Complementing her work leading the Bioenergy Hub, Patricia has also been appointed Director of Aston University’s European Bioenergy Research Institute (EBRI), where she will build on the pioneering work of Professor Tony Bridgwater, delivering bioenergy and energy systems research.
Aston is a world-leader in energy research and the European-funded institute is developing this work, collaborating and often leading, on many different European projects. However, the EBRI team also works on bridging the gap between the commercial and academic sectors, showing industrialists and SMEs in the Midlands, the opportunities afforded by the bioenergy sector.

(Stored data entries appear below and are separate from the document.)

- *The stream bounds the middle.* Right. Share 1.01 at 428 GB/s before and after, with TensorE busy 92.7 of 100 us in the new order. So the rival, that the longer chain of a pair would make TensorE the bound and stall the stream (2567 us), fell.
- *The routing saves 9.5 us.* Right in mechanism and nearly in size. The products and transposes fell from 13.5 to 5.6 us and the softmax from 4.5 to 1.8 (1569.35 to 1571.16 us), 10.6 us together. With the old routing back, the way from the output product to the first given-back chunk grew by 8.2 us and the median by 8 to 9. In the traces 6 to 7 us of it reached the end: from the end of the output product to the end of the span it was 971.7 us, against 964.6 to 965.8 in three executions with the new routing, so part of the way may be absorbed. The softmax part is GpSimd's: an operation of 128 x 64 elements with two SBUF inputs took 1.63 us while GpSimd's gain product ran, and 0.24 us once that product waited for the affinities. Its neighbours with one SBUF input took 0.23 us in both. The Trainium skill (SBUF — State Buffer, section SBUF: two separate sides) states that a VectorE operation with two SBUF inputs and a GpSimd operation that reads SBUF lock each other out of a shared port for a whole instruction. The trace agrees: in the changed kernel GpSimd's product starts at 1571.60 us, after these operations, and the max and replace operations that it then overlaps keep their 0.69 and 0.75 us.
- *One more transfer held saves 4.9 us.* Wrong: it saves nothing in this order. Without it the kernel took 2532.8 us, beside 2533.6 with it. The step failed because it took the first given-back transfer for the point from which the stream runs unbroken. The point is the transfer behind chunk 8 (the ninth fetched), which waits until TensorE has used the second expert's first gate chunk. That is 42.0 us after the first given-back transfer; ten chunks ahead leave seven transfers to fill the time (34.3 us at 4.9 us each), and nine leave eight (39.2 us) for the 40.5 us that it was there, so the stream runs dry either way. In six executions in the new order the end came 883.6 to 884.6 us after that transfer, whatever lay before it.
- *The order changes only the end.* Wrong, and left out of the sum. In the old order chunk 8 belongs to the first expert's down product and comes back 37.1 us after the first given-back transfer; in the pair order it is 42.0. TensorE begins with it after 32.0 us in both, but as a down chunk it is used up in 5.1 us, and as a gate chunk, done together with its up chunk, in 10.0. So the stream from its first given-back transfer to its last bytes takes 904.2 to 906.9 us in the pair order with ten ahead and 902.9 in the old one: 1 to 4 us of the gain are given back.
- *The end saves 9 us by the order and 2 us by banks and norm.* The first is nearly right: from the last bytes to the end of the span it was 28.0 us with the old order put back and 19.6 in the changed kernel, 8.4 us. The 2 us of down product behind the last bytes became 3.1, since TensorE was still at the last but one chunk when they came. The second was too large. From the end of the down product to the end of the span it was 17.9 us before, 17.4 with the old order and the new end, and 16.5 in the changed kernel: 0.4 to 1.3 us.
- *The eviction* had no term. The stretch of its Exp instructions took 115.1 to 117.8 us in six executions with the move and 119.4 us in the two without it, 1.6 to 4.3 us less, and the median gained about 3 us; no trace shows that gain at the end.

Moving forward, Patricia will broaden the institute’s research focus, making it more outward looking, going beyond the technical aspects of their work to embrace wider sustainability issues. All the while, engaging with a broader range of policymakers, stakeholders and industry partners to communicate their research findings.
“It’s important that we see beyond the thing that we are most comfortable with and step outside of our comfort zone if we are to achieve our goal of providing a practical renewable energy foundation.”
Seeing more women take up STEM subjects is another aspiration of Patricia’s, recently she chaired an EPSRC panel which chose eleven projects at UK universities aimed at improving equality, diversity and inclusion within engineering and the physical sciences.
In addition, Patricia wants to see the knowledge we’ve gained in Europe be translatable to developing countries. “We need to look at global climate change holistically, and take into account international development issues, helping to improve agricultural practices, energy efficiency and reduce greenhouse gases.
“Providing alternative fuels for people who don’t have secure or easy access to energy sources is a priority – delivering systems that are robust, straightforward and scalable – technology that can be used locally.”
Patricia, it is clear, is committed to using the scientific knowledge that underpins her work to make a difference in the real world.